[Data items]
###
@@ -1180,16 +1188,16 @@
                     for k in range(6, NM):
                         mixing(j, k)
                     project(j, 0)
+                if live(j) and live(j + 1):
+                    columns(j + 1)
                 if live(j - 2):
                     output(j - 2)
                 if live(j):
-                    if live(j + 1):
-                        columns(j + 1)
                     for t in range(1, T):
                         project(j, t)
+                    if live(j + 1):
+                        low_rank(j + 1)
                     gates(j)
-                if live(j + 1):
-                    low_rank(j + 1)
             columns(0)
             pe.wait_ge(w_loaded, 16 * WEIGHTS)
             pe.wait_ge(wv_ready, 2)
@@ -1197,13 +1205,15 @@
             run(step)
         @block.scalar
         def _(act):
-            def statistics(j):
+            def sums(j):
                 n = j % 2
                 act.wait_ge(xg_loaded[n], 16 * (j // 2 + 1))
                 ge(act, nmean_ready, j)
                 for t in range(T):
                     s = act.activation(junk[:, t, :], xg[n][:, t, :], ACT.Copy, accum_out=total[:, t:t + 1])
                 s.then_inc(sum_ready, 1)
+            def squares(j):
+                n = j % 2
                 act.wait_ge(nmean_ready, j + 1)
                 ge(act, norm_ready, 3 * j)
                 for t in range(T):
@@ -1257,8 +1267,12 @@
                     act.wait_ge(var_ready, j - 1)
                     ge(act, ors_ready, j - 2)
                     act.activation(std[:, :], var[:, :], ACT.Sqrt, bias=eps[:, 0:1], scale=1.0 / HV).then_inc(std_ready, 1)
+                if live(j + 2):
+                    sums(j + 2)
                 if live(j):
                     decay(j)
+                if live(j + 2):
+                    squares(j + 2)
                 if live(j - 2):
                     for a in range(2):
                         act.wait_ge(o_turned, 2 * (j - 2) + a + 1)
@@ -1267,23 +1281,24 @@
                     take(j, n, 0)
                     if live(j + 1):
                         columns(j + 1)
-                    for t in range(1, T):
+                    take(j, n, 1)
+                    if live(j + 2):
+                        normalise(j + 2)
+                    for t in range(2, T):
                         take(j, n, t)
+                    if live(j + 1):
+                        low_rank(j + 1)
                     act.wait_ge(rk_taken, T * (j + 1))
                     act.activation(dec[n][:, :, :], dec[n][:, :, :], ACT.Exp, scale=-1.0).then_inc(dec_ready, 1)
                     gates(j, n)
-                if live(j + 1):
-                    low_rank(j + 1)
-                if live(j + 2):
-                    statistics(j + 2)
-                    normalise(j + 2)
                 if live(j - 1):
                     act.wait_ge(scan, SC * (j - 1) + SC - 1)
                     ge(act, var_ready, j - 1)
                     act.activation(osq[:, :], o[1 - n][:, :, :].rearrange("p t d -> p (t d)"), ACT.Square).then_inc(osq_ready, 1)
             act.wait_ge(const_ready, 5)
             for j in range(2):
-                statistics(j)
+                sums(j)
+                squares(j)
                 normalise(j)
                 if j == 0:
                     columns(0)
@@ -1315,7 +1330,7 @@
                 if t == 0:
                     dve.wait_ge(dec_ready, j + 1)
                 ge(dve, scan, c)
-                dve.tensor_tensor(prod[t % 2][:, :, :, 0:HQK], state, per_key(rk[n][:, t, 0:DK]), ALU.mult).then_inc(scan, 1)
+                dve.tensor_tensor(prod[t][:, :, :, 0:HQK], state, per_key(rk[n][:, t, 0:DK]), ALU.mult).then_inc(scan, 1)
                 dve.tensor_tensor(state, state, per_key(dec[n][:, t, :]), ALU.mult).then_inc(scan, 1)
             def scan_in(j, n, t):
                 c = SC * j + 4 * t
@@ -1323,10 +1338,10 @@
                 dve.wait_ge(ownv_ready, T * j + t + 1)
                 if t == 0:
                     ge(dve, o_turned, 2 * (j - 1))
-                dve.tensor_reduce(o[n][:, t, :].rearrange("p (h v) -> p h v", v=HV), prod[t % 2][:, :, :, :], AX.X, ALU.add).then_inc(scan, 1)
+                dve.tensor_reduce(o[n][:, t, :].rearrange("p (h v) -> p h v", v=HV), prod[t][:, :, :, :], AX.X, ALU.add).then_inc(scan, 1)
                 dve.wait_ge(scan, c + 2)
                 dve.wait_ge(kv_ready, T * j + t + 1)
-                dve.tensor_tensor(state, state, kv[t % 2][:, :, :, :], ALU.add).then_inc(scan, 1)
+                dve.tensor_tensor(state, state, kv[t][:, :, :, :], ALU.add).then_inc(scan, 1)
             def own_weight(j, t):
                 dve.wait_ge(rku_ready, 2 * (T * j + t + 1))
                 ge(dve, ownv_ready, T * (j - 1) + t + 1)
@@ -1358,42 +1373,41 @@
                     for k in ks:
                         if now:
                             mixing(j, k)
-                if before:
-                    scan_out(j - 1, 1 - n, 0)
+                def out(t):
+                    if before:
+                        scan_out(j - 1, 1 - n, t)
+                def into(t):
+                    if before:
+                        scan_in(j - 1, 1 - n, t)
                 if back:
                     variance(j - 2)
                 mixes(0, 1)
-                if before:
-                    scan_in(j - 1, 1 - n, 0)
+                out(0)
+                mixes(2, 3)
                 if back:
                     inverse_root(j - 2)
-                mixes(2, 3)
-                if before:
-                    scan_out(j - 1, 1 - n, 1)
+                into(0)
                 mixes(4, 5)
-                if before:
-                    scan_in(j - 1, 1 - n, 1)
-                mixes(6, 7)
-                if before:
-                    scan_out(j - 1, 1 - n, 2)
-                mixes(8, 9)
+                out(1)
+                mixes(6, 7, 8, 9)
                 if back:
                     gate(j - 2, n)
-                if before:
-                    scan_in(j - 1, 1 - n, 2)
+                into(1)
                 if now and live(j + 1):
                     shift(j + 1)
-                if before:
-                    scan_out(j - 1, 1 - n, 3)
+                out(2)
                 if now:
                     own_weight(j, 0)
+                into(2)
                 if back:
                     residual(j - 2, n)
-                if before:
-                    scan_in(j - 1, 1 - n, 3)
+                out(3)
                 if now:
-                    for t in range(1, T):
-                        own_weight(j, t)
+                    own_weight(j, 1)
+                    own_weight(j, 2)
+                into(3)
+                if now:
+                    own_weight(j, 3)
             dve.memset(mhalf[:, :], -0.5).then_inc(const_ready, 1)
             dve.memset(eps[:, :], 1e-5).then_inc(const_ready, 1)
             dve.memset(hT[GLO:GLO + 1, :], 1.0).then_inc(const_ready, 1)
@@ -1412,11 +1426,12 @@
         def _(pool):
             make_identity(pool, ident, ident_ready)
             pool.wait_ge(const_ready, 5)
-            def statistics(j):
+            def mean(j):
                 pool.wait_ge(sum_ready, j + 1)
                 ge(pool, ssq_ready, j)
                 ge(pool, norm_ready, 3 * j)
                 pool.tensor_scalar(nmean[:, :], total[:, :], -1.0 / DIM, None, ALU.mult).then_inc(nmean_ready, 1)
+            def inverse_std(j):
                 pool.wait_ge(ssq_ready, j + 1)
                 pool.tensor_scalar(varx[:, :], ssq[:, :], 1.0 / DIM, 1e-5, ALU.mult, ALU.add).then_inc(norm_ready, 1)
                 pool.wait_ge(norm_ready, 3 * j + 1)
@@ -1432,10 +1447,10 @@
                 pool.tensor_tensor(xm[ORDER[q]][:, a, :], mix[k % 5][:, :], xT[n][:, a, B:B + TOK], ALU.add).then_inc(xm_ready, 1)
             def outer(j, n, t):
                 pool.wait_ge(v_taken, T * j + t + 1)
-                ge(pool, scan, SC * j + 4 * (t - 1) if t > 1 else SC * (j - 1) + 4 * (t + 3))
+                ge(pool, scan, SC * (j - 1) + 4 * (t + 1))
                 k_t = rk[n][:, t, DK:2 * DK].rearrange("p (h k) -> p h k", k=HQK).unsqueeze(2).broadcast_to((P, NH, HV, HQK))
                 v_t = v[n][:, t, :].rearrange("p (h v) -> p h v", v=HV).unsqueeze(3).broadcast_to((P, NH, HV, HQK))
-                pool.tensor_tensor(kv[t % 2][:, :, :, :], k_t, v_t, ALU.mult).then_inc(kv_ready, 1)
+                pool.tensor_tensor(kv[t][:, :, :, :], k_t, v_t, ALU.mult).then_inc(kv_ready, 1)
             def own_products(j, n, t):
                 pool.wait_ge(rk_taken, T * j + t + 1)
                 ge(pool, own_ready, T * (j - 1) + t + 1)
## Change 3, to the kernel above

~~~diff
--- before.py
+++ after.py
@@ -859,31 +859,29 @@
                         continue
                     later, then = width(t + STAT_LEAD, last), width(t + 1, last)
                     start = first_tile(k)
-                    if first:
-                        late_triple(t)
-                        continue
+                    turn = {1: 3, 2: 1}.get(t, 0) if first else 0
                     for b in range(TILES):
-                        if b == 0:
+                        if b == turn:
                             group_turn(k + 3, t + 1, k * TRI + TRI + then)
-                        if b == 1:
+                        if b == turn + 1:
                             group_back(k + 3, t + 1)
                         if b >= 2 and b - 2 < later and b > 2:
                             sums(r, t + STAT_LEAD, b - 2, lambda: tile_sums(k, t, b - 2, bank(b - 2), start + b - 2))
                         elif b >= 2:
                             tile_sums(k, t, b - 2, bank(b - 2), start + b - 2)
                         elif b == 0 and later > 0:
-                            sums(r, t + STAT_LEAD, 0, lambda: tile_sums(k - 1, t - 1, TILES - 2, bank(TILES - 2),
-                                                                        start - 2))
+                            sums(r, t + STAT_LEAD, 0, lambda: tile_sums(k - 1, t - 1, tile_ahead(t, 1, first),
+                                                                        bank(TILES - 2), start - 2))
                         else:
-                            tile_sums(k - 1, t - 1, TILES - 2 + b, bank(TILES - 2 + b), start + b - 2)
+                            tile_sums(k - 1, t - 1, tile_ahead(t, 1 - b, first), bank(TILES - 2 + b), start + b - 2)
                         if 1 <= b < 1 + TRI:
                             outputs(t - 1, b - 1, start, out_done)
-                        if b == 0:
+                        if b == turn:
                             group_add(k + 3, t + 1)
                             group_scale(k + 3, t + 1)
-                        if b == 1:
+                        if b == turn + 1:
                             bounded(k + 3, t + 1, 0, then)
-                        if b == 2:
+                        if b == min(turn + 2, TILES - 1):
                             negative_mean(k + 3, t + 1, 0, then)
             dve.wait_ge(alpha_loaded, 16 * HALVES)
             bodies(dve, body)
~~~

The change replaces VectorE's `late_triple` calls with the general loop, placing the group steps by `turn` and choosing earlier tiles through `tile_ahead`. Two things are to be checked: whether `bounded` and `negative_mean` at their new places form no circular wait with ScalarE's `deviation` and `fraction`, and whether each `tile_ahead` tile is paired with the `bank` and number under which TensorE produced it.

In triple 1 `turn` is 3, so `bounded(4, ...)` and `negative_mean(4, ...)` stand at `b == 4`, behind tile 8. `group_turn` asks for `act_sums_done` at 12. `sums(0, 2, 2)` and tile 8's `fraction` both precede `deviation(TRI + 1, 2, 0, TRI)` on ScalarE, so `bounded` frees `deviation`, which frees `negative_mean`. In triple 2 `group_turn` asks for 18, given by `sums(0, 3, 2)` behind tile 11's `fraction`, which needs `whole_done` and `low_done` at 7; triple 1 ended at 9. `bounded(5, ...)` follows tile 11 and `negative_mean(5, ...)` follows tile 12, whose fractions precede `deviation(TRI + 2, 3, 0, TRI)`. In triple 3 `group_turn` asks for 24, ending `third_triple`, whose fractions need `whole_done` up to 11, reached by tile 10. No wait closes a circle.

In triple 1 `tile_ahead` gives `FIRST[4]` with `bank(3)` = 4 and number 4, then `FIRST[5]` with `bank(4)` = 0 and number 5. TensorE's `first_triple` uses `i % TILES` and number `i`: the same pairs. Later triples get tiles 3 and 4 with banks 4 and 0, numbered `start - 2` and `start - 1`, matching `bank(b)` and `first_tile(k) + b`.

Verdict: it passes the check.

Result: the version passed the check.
###
Start at the first line of the entries and stop at the line that contains "pe.wait_ge(w_loaded, 16 *". Repeat every line in that span exactly, and nothing beyond it.

@@ -1180,16 +1188,16 @@
                     for k in range(6, NM):
                         mixing(j, k)
                     project(j, 0)
+                if live(j) and live(j + 1):
+                    columns(j + 1)
                 if live(j - 2):
                     output(j - 2)
                 if live(j):
-                    if live(j + 1):
-                        columns(j + 1)
                     for t in range(1, T):
                         project(j, t)
+                    if live(j + 1):
+                        low_rank(j + 1)
                     gates(j)
-                if live(j + 1):
-                    low_rank(j + 1)
             columns(0)
             pe.wait_ge(w_loaded, 16 * WEIGHTS)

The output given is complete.